Some Swans have never lost a game

A-grade captain Matt Wallin said some of his teammates had never lost a game with the Swans.

“We’ve got a few people who have come new to town and new to footy and that sort of stuff, so if they didn’t play in the 2015 season and they’ve managed to hang on for the next four they haven’t lost a game,” he said.

But he said it hadn’t always been that way.

“I always remind the boys as well that it hasn’t been like this forever, there’s been plenty of times where we’ve been on the other end of it and years where we weren’t playing finals, and we were going to Boyne Island and getting flogged and that sort of stuff as well,” he said.

A-grade coach Mark Wallin said there was no secret ingredient to the team’s success in recent years.

“Our secret is a committed bunch of footballers who just love being fit and healthy and want to win,” he said.

“No one gets paid at Yeppoon Swans, it’s all volunteers and the love of the game, which makes it even sweeter really.”

Wallin said the club’s leadership had introduced a Key Performance Indicator system, to make sure the team kept kicking goals.

“We set certain standards on the KPIs that we want to try and meet,” he said.

“And you know you’ve got the players when the first thing they do is come in and look at the board, they don’t even look at anybody else, they look at the board to see if they’ve met their targets.”

Hopes record would inspire other teams and players

In 2017, Queensland Rugby League classified Rockhampton as a growth area for participation. But Australian rules participation in the region was also growing according to governing body AFL Queensland.

In the Capricornia region, across all age groups, the sport has more than 11,700 participants.

AFL Queensland CEO Dean Warren said Yeppoon was an exemplary club.

“Yeppoon has done extremely well both on and off-field, they’ve got great leadership, a really strong committee, they’ve been well coached for a period of time, and really they’ve got the Capricornia coast to themselves a little bit, they’re a one-team town if you like,” Warren said.

But he said the team’s on-field success may signal an imbalance in the local competition.

“Whilst the record is great, it’s probably not a record, to be really brutally honest with you, I’d love to see in Queensland,” he said.

“Because it means that Yeppoon have dominated a competition for four or five years and, from a competitive balance point of view, we’d like to see more clubs win and be competitive.”

Record holders a ‘champion team’

Country football historian Peter Lines has studied football leagues around Australia to compile the all-time consecutive wins list.

The four-time author said the current record-holding team, Heathfield-Aldgate United, came into existence during the 1960s.

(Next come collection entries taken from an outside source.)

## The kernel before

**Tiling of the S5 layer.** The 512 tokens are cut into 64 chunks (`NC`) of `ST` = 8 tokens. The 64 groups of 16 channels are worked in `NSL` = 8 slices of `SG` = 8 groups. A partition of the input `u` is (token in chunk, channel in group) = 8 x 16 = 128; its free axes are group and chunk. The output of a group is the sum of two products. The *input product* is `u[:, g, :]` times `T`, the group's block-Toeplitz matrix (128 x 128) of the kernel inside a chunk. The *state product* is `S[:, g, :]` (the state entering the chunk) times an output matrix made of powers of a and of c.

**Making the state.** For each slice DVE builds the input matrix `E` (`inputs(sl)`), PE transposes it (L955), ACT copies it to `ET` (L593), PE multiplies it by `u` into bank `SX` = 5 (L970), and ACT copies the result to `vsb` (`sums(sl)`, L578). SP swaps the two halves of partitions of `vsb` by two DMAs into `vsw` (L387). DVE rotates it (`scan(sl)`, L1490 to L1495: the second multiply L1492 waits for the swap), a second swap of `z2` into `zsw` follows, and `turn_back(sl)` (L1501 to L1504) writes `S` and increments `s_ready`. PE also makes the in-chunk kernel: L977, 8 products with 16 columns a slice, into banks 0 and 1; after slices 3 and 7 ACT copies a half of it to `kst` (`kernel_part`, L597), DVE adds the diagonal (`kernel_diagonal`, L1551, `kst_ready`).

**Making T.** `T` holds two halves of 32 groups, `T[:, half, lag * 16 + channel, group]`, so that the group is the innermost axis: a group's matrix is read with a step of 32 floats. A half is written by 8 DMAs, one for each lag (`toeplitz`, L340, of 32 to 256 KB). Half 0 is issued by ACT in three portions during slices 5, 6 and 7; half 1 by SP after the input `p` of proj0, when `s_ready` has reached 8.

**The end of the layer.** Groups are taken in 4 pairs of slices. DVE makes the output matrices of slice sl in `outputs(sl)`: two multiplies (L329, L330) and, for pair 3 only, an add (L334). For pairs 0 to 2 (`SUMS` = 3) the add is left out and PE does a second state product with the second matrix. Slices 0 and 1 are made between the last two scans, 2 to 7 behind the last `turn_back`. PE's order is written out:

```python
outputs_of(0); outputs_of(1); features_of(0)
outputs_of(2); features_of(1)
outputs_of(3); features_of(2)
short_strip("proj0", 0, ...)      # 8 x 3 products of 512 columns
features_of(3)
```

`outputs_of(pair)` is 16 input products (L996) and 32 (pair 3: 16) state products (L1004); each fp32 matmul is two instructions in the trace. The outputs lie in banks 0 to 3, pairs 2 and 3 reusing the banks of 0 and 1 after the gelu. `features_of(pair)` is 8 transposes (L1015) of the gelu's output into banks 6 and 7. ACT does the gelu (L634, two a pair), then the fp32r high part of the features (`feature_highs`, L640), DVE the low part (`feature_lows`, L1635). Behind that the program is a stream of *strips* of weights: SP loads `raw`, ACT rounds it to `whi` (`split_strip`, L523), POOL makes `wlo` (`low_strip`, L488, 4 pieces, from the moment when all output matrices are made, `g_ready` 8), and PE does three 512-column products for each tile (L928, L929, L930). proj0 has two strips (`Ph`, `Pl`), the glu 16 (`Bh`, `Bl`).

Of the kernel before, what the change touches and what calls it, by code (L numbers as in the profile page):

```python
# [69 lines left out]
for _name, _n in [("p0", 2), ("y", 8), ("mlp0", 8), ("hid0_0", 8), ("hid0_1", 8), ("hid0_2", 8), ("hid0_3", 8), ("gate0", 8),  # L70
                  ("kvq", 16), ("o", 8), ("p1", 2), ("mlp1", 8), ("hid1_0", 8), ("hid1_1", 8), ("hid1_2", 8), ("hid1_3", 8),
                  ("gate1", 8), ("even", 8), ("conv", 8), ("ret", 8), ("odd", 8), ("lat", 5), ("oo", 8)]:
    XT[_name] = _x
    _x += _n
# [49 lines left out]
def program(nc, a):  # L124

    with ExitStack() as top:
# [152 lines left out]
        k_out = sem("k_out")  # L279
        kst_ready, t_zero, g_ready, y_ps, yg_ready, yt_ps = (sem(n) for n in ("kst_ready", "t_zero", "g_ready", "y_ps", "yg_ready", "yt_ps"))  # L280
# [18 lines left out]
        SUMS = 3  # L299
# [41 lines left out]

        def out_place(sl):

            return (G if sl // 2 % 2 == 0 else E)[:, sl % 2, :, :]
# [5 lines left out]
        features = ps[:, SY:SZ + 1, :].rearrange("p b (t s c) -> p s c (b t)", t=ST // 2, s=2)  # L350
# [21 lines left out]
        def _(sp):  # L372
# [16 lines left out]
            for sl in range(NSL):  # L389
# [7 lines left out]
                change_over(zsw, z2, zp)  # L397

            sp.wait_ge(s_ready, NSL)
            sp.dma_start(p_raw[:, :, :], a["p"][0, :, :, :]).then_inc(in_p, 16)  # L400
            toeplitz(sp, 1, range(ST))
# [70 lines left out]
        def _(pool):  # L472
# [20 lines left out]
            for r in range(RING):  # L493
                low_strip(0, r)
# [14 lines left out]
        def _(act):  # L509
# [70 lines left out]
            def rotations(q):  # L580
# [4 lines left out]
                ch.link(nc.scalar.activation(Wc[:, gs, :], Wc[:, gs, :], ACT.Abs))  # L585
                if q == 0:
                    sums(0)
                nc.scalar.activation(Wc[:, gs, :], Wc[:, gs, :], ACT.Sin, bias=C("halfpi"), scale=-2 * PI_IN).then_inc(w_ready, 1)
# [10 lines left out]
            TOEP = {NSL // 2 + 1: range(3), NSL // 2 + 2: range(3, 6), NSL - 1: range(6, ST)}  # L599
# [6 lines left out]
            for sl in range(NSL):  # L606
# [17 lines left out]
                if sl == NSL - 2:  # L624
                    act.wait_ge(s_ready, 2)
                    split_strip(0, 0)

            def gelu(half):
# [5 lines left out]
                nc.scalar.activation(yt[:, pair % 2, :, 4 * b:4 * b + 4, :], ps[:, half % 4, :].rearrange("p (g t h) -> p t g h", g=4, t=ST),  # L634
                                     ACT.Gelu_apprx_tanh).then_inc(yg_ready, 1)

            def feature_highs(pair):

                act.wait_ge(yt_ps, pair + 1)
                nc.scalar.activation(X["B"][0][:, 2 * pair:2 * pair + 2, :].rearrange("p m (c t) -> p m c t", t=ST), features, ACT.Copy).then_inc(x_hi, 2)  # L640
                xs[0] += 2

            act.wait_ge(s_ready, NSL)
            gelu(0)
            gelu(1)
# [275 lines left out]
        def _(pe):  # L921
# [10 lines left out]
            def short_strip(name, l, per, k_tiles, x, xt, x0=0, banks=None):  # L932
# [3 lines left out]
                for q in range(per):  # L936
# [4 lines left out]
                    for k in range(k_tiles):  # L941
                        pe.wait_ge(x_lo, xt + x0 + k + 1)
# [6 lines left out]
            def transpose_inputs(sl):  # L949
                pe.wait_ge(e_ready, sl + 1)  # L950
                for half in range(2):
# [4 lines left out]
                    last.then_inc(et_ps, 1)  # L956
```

“It was basically formed from two very ordinary teams,” he said.

“Heathfield merged with Aldgate and became a powerhouse team that won about nine premierships from the early 1960s right through to the 70s.”

Lines said, on the surface, there was nothing outstanding about the club.

“Just a group of blokes that stuck together, more a champion team rather than a team of champions,” he said.

He said the successful country football teams were great assets to the communities they were based in.

“It’s like each small community winning a premiership each year — it’s a boost for the community,” he said.

Heathfield-Aldgate United ceased existing when the club merged with Stirling to become the Mount Lofty Football Club.

Second place ‘not the end of the world’

Yeppoon Swans senior coach Mark Wallin said his team was preparing to get back out on the paddock.

He has set all players at the club a goal of collectively running 300km before the end of the month.

“We feel if we get a start to play footy again, it’s going to happen really quickly,” he said.

“I’ll be glad when either it’s over and done with, we’ve got it or we haven’t, and we can go back to coaching and playing footy just on a weekly basis.

“If we get the opportunity to do it, we’d love it, but it’s not the end of the world either.”